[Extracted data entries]

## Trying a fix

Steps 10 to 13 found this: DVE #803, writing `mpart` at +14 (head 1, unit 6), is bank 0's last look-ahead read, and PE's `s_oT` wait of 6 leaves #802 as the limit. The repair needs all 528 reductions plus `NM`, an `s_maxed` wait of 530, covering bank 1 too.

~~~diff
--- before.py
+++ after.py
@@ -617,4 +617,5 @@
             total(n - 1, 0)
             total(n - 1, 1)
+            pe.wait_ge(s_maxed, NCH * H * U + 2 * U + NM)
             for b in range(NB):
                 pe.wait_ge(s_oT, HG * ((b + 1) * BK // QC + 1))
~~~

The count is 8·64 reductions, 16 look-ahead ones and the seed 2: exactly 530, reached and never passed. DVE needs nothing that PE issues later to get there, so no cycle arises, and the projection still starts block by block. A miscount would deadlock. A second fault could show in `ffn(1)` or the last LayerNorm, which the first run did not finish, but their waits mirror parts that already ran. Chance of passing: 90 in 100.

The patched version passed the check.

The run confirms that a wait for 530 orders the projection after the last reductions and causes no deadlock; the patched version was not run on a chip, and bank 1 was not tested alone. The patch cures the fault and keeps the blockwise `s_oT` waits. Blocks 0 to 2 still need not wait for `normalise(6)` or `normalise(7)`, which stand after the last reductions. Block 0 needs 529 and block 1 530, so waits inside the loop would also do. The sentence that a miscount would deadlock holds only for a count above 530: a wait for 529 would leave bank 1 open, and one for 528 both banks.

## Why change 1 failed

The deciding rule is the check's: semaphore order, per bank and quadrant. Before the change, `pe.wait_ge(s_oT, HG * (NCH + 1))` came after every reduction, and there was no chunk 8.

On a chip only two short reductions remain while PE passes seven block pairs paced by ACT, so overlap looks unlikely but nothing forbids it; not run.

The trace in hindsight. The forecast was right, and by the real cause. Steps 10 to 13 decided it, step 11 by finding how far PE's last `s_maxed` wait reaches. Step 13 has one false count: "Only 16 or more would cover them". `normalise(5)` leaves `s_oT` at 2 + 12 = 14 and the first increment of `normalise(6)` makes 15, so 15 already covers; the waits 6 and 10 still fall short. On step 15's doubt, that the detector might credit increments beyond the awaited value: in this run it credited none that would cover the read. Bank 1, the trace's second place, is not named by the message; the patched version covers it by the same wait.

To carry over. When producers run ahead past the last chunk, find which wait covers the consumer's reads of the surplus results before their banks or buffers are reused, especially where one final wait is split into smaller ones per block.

--

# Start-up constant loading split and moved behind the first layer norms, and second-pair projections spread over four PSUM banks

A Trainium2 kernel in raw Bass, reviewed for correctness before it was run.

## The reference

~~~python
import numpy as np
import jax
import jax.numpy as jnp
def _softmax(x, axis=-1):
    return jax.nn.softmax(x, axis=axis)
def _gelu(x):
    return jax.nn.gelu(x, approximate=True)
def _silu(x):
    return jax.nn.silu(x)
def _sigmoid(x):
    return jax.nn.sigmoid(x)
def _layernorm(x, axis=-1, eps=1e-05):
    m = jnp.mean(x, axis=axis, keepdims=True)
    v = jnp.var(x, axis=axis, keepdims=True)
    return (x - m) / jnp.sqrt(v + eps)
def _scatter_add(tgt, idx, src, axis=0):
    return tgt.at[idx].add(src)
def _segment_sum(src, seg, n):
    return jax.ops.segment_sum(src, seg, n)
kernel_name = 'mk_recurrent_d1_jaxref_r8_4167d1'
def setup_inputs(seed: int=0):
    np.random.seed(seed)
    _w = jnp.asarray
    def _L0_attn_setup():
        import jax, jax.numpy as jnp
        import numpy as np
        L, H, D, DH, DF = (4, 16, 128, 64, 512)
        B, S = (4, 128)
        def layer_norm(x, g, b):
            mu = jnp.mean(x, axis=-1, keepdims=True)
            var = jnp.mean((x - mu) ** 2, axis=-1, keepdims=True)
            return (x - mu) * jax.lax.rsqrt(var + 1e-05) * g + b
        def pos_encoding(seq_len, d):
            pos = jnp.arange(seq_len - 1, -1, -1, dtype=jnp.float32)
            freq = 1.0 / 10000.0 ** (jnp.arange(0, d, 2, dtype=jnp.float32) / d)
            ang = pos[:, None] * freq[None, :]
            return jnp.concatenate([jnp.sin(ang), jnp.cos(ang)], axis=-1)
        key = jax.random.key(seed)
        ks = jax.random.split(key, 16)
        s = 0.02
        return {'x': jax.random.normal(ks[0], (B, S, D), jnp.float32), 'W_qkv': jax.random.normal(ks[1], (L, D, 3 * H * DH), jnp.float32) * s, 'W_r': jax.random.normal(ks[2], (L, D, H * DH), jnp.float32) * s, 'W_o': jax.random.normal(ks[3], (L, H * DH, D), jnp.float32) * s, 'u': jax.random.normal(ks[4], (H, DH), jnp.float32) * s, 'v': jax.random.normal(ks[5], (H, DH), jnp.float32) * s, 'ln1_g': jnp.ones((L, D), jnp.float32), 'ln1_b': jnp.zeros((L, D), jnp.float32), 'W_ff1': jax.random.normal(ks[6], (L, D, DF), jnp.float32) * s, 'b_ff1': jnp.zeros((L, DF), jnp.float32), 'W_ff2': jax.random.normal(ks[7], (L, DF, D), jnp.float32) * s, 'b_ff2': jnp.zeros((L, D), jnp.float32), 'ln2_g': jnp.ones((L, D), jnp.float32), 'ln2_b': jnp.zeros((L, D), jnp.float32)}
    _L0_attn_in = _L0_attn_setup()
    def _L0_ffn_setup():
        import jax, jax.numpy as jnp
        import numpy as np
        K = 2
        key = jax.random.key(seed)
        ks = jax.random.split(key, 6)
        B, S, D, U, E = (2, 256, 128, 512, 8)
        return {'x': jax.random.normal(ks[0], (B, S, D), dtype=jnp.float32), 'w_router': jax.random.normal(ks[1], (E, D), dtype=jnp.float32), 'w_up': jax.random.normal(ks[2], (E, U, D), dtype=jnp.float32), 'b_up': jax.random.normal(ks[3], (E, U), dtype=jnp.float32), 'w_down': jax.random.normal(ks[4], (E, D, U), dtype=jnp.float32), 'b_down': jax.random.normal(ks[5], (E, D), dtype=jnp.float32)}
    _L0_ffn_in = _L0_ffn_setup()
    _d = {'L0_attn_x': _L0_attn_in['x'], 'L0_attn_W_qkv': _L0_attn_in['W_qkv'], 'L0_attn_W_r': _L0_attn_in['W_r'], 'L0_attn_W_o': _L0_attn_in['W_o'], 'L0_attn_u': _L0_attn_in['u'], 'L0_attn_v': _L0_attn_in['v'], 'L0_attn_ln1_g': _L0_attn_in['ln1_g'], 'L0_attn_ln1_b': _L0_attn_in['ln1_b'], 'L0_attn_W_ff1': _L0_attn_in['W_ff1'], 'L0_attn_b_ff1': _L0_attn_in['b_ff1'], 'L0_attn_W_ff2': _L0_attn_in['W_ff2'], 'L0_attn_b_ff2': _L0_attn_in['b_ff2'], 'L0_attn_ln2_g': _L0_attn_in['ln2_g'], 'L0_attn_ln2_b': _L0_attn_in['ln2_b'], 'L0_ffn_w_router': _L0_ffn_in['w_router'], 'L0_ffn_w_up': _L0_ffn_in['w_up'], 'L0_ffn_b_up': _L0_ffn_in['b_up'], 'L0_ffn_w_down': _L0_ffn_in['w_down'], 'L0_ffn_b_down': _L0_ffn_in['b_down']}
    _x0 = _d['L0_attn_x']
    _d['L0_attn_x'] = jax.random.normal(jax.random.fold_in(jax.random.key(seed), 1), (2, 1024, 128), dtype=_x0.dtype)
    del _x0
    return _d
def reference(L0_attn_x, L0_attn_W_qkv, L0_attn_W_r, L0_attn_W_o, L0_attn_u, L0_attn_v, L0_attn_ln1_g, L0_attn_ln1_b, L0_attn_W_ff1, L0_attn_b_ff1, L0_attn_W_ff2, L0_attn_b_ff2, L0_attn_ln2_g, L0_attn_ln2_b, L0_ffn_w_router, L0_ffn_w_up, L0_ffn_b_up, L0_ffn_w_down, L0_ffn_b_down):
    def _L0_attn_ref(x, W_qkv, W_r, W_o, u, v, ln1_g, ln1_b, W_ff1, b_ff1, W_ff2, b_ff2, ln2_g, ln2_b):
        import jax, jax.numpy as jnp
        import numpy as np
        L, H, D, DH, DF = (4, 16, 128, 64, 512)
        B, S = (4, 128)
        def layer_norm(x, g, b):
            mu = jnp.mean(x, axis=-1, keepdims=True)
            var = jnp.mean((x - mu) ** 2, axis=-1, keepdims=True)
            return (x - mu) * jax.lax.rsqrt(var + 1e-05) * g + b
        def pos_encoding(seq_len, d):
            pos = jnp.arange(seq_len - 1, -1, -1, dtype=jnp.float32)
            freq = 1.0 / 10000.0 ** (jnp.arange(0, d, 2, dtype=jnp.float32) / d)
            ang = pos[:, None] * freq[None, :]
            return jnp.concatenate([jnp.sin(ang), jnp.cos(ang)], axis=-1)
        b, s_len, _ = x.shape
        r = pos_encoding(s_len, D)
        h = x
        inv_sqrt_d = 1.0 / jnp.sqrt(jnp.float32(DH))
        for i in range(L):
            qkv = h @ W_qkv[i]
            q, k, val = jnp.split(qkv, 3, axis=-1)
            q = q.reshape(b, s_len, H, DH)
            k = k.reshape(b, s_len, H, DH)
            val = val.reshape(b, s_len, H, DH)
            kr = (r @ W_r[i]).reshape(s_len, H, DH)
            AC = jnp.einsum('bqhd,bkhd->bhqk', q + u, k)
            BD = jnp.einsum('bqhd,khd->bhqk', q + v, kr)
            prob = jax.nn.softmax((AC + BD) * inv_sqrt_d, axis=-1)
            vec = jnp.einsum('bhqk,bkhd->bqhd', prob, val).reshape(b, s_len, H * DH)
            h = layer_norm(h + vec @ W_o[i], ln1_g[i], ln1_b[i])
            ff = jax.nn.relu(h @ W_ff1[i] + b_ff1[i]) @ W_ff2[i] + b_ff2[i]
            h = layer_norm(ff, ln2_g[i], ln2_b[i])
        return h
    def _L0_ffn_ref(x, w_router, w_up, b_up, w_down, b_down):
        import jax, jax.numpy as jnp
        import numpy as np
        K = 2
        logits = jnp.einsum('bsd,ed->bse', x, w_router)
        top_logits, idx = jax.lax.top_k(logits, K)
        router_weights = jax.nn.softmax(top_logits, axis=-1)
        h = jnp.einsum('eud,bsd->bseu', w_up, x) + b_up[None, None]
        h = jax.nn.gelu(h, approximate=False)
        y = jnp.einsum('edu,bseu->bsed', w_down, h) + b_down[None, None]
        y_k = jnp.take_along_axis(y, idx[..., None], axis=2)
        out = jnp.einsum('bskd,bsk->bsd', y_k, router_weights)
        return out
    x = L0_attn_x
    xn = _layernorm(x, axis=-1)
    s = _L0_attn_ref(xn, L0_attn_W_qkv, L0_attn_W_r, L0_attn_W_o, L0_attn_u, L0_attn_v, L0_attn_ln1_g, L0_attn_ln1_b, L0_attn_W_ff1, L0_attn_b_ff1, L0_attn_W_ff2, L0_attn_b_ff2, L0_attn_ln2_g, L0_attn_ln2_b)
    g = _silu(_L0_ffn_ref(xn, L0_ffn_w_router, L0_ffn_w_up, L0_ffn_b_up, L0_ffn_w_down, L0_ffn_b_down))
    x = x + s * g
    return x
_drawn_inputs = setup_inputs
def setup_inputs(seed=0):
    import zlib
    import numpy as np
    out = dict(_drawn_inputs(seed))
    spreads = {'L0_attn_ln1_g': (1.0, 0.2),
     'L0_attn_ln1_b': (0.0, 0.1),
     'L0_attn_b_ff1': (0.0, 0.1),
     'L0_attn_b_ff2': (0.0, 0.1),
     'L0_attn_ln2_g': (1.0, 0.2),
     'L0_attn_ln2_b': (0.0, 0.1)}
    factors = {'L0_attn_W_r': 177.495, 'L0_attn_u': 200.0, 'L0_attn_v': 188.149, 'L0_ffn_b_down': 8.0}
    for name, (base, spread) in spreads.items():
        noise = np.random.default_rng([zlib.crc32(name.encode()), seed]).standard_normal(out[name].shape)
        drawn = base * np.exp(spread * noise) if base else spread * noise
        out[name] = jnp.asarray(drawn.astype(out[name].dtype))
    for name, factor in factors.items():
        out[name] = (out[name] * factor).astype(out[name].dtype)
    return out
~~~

Activity:
From the data above, reproduce word for word the lines running from the line with "## Trying a fix" to the line with "total(n - 1, 0)", ends included.

Answer to this exercise:
## Trying a fix

Steps 10 to 13 found this: DVE #803, writing `mpart` at +14 (head 1, unit 6), is bank 0's last look-ahead read, and PE's `s_oT` wait of 6 leaves #802 as the limit. The repair needs all 528 reductions plus `NM`, an `s_maxed` wait of 530, covering bank 1 too.

~~~diff
--- before.py
+++ after.py
@@ -617,4 +617,5 @@
             total(n - 1, 0)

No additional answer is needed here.